А взять Америку. Именно в пору экономического расцвета возникло тут мощное романтическое течение, питавшееся как раз протестом против торгашеского духа, поглотившего Новый Свет. Как раз в это время Эдгар По весьма скептически отозвался об "односторонних успехах наук", а Торо провел свой знаменитый уолденский эксперимент: отправился на два с лишним года в лес, в окрестности Конкорда, дабы практическим примером убедить современников в том, что человек не нуждается в приспособлениях, измышленных промышленным прогрессом, сам, в одиночку, способен поддержать соки жизни. А главная идея — она и высказалась в замечательном лирико-философском сочинении "Уолден, или Жизнь в лесу"- заключалась, как известно, в том, что только такая, удаленная от шумных перекрестков, природная жизнь может обеспечить человеку возможность погружения в сокровенные глубины духа. К слову сказать, идеи трансцендентализма, высказывавшиеся в работах не только Торо, но и его соотечественников и единомышленников — Р.-У. Эмерсона, М. Фуллер и других, — идеи о том, что центр вселенной — человек, а общественная организация имеет смысл лишь постольку, поскольку она служит человеку, — были исключительно близки Фолкнеру.

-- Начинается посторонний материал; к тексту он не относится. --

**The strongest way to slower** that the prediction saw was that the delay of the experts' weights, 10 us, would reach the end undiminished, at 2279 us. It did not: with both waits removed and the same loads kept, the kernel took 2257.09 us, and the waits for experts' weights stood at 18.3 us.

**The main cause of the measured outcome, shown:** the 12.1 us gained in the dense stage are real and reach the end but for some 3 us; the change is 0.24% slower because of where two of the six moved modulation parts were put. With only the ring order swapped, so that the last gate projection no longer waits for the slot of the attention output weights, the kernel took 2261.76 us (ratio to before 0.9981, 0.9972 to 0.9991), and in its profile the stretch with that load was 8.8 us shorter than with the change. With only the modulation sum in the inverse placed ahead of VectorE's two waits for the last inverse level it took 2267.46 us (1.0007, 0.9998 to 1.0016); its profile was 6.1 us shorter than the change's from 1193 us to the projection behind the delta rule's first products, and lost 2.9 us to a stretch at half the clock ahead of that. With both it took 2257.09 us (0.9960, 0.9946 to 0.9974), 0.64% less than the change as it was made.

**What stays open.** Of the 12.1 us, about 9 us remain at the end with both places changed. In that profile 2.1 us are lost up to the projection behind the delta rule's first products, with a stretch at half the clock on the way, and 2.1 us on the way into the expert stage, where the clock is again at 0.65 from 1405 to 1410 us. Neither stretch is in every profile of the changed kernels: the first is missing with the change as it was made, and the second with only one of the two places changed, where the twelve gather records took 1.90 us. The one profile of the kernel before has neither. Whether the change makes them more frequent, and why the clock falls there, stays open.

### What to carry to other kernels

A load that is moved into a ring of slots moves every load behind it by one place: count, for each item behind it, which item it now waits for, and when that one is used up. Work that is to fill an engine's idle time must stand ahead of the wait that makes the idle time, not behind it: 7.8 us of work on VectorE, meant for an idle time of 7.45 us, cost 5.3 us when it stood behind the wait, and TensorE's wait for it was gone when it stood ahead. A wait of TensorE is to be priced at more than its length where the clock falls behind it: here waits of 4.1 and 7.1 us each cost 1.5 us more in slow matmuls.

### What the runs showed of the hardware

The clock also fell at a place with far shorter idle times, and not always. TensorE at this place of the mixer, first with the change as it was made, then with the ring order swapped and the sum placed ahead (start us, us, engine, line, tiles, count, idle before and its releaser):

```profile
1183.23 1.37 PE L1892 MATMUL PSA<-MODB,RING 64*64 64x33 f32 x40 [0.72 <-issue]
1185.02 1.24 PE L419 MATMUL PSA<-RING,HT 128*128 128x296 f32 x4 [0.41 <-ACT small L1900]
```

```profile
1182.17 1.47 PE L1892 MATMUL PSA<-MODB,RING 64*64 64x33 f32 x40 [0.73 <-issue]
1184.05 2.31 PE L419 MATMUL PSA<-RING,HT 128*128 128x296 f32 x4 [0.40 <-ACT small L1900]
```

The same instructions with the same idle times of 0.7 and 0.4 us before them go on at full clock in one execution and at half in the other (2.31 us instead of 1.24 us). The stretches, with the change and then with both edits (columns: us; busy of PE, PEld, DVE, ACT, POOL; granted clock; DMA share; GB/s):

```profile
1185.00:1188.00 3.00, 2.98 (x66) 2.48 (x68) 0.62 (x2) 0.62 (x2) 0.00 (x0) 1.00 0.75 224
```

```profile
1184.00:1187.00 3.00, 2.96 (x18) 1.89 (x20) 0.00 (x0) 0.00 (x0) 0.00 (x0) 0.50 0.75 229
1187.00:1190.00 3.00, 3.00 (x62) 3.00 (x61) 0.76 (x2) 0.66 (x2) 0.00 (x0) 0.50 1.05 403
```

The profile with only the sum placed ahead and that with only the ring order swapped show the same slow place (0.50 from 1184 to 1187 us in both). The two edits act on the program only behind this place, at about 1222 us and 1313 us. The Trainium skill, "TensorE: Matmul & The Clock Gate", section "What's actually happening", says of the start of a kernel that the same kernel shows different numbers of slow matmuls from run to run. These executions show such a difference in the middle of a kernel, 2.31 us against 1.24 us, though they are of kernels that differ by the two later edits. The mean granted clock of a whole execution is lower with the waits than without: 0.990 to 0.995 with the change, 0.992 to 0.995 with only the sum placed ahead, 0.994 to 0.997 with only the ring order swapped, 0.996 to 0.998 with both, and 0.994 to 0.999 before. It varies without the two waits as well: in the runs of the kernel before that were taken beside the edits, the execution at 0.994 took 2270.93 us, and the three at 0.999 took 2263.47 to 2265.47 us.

Чем ближе надвигался XX век, тем явственнее обнаруживалась враждебность машины, ее капиталистического, так сказать, бытия духовному миру людей, тем мучительнее осознавалась опасность превращения человека в простую деталь конвейера.

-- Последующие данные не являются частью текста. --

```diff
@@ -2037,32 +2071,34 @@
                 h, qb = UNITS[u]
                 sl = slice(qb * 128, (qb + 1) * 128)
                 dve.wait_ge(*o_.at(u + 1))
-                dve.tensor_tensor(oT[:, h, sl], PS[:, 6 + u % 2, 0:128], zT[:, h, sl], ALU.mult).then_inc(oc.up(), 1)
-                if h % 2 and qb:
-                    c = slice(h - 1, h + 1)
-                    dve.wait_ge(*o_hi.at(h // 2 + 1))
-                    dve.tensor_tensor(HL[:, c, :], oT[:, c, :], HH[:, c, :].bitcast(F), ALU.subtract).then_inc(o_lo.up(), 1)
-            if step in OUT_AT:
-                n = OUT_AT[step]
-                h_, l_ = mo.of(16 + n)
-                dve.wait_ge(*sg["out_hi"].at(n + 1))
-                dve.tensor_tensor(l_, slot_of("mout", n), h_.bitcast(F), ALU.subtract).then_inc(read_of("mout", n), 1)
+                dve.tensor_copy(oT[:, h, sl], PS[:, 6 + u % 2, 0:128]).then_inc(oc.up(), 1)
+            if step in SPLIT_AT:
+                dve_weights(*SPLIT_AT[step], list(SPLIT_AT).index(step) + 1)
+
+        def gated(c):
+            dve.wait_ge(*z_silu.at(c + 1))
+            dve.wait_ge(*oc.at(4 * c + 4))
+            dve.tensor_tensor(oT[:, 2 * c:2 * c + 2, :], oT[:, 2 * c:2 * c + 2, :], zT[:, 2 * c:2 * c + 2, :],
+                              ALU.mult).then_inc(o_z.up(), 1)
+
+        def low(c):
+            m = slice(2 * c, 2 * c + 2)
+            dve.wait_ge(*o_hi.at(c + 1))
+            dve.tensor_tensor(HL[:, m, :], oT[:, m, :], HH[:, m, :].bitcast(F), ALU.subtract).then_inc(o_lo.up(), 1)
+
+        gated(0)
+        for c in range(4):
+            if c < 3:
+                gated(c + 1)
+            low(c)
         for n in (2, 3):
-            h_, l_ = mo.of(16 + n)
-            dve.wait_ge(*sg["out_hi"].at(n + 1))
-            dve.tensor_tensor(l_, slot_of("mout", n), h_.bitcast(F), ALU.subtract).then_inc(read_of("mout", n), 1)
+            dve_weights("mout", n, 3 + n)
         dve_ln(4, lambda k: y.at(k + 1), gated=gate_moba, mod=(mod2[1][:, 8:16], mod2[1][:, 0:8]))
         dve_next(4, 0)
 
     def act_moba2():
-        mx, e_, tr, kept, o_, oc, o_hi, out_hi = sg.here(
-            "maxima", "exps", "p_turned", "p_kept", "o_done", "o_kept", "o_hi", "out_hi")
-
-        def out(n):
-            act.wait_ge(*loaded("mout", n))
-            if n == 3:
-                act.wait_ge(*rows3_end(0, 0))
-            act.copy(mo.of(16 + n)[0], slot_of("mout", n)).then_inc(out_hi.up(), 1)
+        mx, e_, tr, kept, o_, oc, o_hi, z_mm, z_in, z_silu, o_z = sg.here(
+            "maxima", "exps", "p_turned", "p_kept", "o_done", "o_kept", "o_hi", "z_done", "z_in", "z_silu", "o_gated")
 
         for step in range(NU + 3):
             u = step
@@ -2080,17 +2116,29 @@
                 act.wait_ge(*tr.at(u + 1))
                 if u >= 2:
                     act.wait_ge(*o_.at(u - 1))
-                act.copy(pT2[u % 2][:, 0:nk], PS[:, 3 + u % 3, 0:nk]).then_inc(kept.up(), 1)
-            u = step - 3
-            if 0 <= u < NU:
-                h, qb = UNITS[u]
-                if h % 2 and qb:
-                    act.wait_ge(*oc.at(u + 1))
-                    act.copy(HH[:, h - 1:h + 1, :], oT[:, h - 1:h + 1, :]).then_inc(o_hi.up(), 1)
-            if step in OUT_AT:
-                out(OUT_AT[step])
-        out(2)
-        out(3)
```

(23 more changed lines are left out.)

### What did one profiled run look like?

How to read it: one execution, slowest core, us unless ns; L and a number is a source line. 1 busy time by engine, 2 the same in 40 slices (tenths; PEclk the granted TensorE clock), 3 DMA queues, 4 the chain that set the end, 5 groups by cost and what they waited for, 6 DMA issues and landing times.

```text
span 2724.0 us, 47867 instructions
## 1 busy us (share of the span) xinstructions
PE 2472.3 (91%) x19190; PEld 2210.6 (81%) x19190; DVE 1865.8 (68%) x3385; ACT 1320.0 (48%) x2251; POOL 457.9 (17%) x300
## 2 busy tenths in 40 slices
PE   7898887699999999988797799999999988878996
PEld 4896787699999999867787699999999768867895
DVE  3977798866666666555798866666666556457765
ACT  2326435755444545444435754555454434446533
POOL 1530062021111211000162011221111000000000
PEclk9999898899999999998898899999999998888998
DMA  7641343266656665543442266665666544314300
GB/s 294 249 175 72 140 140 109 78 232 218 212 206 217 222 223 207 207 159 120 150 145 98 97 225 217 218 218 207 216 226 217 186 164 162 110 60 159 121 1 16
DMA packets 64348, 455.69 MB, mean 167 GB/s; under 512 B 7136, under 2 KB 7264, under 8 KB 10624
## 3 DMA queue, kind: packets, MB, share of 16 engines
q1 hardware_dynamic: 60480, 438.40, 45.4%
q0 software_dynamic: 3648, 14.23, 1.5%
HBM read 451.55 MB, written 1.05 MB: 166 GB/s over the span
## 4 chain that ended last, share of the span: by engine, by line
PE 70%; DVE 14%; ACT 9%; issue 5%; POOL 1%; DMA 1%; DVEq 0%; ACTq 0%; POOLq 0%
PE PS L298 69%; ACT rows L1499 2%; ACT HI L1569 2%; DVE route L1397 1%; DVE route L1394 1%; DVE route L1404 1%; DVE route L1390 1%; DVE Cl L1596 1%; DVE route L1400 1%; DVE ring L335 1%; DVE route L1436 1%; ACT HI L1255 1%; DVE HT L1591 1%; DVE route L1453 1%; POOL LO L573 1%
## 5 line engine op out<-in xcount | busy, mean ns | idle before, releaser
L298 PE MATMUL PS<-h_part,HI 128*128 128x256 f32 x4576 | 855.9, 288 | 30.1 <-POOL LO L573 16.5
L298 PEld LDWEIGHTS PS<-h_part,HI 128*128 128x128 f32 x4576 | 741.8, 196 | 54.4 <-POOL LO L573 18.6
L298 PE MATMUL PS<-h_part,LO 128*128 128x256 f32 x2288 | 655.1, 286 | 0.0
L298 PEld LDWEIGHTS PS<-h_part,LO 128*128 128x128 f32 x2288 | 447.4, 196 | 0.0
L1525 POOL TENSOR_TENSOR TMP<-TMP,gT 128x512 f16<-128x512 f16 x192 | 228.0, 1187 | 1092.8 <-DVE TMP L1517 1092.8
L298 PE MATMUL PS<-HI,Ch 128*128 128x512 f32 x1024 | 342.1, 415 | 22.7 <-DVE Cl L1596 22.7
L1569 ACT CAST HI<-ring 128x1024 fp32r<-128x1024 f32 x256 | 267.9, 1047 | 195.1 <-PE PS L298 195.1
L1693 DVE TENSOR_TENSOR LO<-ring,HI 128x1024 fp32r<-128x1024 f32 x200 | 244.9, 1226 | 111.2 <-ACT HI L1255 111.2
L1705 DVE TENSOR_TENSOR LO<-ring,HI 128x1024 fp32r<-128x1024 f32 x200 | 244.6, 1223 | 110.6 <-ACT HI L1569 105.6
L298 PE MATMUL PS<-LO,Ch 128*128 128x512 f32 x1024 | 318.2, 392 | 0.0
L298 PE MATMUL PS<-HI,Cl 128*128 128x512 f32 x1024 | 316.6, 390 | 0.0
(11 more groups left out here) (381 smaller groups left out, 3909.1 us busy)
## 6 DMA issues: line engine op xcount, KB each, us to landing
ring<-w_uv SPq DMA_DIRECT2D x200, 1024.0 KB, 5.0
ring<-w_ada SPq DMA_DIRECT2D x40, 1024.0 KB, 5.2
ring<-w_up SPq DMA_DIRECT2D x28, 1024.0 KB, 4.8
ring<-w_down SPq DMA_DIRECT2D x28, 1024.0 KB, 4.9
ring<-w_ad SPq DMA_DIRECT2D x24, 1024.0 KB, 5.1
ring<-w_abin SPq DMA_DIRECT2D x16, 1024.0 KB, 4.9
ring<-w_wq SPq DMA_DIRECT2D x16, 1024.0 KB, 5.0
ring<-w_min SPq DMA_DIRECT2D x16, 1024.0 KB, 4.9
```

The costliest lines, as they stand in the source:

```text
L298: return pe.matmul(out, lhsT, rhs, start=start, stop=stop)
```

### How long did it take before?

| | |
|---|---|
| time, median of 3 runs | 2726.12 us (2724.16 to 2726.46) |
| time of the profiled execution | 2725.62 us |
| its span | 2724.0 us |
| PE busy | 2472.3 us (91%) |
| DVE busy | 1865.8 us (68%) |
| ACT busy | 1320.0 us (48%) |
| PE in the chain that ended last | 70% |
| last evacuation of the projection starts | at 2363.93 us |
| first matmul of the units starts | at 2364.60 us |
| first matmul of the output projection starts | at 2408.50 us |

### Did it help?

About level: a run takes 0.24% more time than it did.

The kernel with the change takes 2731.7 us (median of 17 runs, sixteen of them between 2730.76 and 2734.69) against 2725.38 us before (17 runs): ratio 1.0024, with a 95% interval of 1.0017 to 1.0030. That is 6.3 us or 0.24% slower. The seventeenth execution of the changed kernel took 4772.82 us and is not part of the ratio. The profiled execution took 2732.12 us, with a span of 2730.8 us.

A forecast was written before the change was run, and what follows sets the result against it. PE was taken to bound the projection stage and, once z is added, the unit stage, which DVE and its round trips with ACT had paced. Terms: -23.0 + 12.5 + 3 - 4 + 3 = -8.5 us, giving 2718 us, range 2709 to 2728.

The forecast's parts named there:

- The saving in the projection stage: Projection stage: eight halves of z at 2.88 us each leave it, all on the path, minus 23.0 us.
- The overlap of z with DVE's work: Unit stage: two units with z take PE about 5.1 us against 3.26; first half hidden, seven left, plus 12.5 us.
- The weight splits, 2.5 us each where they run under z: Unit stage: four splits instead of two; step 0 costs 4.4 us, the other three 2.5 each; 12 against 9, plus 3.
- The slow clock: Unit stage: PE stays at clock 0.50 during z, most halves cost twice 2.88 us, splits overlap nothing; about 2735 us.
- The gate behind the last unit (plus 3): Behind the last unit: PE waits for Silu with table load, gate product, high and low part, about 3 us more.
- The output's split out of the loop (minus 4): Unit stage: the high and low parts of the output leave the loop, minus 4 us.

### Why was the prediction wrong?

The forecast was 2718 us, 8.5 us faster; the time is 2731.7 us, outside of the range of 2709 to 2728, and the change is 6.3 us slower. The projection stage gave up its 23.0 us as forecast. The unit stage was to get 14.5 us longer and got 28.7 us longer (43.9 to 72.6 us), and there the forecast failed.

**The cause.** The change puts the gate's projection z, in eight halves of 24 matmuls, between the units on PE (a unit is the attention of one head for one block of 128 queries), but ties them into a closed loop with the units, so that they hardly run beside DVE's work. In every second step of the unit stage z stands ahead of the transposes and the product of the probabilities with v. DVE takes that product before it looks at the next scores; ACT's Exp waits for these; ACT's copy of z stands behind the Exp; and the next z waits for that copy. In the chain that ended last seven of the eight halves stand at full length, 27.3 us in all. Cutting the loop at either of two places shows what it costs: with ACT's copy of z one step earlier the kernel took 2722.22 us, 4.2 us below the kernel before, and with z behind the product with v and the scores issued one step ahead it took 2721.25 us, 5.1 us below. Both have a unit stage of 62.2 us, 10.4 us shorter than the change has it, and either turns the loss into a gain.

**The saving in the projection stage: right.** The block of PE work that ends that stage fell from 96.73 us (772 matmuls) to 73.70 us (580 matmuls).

Возникшая на рубеже веков литература декаданса пронизана ощущением распада, смерти, понижения личности; но за ним — тяжкая боль, страх, что не выдержит человек, уже не выдержал, давления всепожирающего молоха. Неверие символистов в силы человека противостоять Злу буржуазной цивилизации оттолкнуло от них, к примеру, Верхарна, начинавшего свой поэтический путь в русле символистской эстетики и идей. Но ощущение той угрозы, что питало творчество его бывших литературных единоверцев, осталось и с ним. Он создает гигантский и отталкивающий образ капиталистического города: "То город-спрут, горящий осьминог, костехранилище, скелет, великий остов". Недостаточность символистических принципов отражения жизни и человека осознал, как известно, и Блок, но и он болезненно ощущал опасность прогресса, лишенного нравственного основания. В предисловии к «Возмездию» он писал, что концепция поэмы "возникла под давлением все растущей во мне ненависти к различным теориям прогресса". Правда, тут же заявлено о воле человека, сопротивляющегося "мировому водовороту": "семя брошено, и в следующем первенце растет новое, более упорное; и в последнем первенце это новое и упорное начинает, наконец, ощутительно действовать на окружающую среду…"[52]
В нынешнее, на наших глазах протекающее время — время научно-технической революции- старая проблема искусства выражает себя с особенной остротой. Экспансионистские претензии технократии вызвали к жизни концепции контркультуры, в рамках которой возрождается старый руссоистский мотив бегства от технического прогресса.
Искренность адептов и практиков контркультуры несомненна, отчаянность попыток противостоять цивилизации, превращающей личность в "человека толпы", вызывает сочувствие, понимание. Но, конечно, в нынешние времена такие попытки уже кажутся безнадежно наивными, беспочвенными и даже небезопасными: недаром с такой легкостью адаптируются явления контркультуры "культурой массовой", этим порождением "постиндустриального общества".